§ WORK TASK:
Once you find the line with "A matmul taken" in the entries below, return exactly every line from it through the line with "### What did the runs show of the hardware?".

Excerpts from a dataset:
+---+

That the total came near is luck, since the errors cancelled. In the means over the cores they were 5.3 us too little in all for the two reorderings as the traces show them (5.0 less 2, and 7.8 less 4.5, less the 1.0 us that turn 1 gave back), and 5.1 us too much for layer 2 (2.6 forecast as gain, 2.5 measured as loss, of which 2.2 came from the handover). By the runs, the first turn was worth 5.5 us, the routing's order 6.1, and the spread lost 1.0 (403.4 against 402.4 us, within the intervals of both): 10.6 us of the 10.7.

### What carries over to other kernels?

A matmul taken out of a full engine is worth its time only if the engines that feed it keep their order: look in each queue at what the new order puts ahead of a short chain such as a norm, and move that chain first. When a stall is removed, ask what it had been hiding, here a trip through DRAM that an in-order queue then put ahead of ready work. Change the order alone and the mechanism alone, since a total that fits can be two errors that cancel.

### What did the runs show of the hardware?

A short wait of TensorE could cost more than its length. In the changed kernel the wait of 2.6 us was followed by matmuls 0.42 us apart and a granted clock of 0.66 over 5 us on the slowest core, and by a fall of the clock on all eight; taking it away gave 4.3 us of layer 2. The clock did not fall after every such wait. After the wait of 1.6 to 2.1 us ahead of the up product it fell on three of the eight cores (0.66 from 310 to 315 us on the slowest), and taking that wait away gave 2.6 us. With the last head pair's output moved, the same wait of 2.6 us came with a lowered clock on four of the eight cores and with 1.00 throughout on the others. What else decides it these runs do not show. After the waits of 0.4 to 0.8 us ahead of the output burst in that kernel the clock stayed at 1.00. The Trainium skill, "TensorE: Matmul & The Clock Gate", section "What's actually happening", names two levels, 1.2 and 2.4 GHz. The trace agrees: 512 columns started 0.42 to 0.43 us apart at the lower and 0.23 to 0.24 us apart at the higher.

+---+

§ REPLY:
A matmul taken out of a full engine is worth its time only if the engines that feed it keep their order: look in each queue at what the new order puts ahead of a short chain such as a norm, and move that chain first. When a stall is removed, ask what it had been hiding, here a trip through DRAM that an in-order queue then put ahead of ready work. Change the order alone and the mechanism alone, since a total that fits can be two errors that cancel.

### What did the runs show of the hardware?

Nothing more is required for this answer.